Um guia rápido de qual tipo convém a qual refeição
Se estiver a comer sozinho e quiser algo que reaqueça bem para depois, peça Imeruli. Se estiver a partilhar mesa e quiser a opção mais fotogénica e indulgente, peça Adjaruli e esteja pronto para o comer imediatamente. Se quiser provar a especialidade regional de onde quer que esteja — Megruli em Samegrelo, Guruli em Guria, Adjaruli em Batumi — perguntar à cozinha qual a versão local é uma forma fiável de obter algo mais específico do que o padrão genérico de Tbilisi, e a maioria dos funcionários tem gosto em explicar a diferença, se um menu simplesmente disser “khachapuri” sem qualificar qual tipo.
Perguntas frequentes sobre khachapuri
Qual é a diferença entre khachapuri Imeruli e Adjaruli?
Imeruli é uma torta redonda e fechada, com queijo selado inteiramente por dentro, comida em fatias como uma torta. Adjaruli é aberto, em forma de barco, e coberto com queijo extra, um ovo cru e manteiga misturados à mesa antes de arrancar pedaços de côdea para molhar.

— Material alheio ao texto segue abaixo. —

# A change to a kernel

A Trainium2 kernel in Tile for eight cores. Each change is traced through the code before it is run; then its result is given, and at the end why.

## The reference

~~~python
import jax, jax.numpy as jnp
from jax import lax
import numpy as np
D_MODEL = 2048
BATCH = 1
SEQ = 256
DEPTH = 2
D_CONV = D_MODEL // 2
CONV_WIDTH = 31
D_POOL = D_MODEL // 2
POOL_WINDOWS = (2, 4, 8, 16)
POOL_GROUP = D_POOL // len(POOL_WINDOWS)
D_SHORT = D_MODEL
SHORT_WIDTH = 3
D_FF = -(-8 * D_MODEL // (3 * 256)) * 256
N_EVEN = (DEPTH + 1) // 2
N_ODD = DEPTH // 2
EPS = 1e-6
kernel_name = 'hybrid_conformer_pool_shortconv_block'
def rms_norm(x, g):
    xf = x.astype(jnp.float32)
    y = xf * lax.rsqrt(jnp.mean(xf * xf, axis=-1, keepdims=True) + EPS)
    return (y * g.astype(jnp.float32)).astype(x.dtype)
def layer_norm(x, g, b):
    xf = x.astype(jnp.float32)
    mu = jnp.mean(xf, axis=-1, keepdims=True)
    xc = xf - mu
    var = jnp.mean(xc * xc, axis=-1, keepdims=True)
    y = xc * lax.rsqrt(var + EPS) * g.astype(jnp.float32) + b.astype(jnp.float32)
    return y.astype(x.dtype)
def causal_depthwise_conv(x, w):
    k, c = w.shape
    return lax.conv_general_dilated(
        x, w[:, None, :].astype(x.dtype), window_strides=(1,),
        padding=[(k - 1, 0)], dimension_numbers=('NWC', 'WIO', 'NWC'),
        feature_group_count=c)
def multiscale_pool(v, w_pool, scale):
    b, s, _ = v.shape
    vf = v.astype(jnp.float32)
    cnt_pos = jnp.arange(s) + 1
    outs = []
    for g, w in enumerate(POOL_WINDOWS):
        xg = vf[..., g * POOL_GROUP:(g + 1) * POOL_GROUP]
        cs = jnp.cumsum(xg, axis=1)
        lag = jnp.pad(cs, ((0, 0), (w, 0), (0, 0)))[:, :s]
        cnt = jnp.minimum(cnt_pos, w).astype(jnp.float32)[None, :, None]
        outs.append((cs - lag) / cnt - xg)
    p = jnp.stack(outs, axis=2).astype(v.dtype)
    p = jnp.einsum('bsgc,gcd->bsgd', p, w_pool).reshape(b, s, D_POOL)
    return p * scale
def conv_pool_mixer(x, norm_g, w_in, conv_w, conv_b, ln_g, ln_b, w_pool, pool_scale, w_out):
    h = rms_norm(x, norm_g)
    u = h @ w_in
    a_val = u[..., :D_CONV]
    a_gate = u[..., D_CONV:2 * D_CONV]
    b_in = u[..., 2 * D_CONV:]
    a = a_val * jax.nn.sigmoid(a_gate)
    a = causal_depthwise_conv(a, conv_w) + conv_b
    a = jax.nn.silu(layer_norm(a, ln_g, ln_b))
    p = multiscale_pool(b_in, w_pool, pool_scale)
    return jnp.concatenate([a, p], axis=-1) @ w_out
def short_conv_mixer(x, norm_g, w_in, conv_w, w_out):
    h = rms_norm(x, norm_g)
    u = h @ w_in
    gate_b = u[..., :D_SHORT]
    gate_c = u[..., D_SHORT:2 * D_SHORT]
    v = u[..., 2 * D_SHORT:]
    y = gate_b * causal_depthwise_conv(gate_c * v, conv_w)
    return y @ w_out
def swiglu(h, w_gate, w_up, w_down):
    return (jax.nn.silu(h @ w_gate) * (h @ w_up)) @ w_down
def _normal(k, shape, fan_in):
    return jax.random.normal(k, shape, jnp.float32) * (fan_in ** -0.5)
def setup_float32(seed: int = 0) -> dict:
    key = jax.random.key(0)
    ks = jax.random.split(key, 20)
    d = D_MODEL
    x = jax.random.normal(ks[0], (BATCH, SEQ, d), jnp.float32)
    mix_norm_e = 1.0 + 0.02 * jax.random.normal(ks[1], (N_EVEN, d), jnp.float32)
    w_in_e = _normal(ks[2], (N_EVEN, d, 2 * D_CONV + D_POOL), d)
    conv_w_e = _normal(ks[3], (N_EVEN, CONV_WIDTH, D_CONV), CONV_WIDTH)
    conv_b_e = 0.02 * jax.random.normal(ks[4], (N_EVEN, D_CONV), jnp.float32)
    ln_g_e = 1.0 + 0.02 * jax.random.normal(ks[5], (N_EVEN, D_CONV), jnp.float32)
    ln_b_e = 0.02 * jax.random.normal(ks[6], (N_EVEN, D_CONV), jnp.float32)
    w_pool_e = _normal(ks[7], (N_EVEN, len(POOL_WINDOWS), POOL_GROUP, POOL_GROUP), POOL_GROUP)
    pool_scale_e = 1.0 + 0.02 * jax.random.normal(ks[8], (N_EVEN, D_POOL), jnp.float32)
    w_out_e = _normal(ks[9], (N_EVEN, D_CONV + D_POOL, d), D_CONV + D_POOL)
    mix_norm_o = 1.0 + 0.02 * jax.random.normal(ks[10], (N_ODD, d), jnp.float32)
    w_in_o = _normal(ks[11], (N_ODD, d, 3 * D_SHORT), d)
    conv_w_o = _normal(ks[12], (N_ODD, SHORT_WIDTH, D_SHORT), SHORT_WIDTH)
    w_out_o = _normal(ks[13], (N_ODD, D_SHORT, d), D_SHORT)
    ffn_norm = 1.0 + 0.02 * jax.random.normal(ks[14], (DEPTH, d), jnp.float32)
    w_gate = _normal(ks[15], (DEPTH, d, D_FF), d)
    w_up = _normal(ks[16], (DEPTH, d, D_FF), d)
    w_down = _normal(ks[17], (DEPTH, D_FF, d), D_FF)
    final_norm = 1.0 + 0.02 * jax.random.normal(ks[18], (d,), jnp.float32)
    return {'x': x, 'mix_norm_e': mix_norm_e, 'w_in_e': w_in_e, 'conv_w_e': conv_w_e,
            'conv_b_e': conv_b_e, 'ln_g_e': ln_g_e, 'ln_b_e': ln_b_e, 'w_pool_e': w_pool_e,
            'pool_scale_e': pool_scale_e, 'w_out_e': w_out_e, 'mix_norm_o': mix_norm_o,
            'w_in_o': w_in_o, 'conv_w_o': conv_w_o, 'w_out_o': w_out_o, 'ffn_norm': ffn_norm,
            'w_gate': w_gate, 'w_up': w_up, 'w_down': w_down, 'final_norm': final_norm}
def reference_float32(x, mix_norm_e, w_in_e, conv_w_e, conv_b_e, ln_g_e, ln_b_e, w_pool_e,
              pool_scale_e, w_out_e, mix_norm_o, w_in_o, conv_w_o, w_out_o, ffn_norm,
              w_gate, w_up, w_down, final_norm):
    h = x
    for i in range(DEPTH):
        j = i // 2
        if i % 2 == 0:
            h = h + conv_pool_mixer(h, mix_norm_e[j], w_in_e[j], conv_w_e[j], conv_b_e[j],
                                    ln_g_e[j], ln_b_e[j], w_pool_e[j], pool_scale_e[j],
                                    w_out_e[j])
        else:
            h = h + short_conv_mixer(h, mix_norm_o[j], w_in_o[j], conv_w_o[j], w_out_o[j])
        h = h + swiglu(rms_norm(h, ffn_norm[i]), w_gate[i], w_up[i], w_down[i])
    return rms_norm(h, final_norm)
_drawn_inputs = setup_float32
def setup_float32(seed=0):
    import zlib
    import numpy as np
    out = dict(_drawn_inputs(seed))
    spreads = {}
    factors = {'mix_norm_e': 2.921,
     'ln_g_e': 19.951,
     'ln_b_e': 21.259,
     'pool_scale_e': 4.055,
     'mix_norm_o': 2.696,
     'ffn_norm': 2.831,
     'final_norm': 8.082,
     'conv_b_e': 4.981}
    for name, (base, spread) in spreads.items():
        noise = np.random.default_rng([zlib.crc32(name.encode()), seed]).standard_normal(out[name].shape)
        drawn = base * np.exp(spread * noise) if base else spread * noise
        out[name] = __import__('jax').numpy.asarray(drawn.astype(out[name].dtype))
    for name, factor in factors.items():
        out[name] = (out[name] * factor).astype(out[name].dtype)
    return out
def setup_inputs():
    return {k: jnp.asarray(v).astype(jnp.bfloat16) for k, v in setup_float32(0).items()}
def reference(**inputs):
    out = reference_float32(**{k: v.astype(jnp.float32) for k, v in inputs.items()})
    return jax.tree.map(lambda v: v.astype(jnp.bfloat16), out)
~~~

Como se come o khachapuri Adjaruli?
Misture o ovo cru e a manteiga no queijo quente assim que chegar, enquanto o recheio ainda está quente o suficiente para acabar de cozinhar o ovo. Depois, arranque pedaços da côdea e use-os para recolher a mistura, trabalhando das pontas em direção ao centro.
O khachapuri é vegetariano?
Sim, todos os tipos padrão são vegetarianos, já que o recheio é queijo e, no Adjaruli, ovo e manteiga. Nenhuma das versões padrão é vegan.
Qual khachapuri é melhor para partilhar?
Imeruli, já que se corta em fatias e mantém-se razoavelmente bem, se sobrar. O Adjaruli deve ser comido imediatamente, enquanto o ovo está fresco, o que o torna má escolha para uma refeição lenta e demorada.
Quanto custa o khachapuri na Geórgia?
Aproximadamente 8-15 lari por uma porção padrão num restaurante normal, com o Adjaruli normalmente com preço mais alto dentro desse intervalo. Os preços sobem no centro turístico de Tbilisi e na marginal de Batumi, e descem em cidades mais pequenas.
Posso fazer uma aula de khachapuri na Geórgia?
Sim — há operadores tanto em Tbilisi como em Batumi que oferecem aulas práticas, cobrindo a massa, o recheio de queijo e, para o Adjaruli, a técnica de moldar o barco. Veja a secção de aulas acima para saber o que uma sessão típica cobre.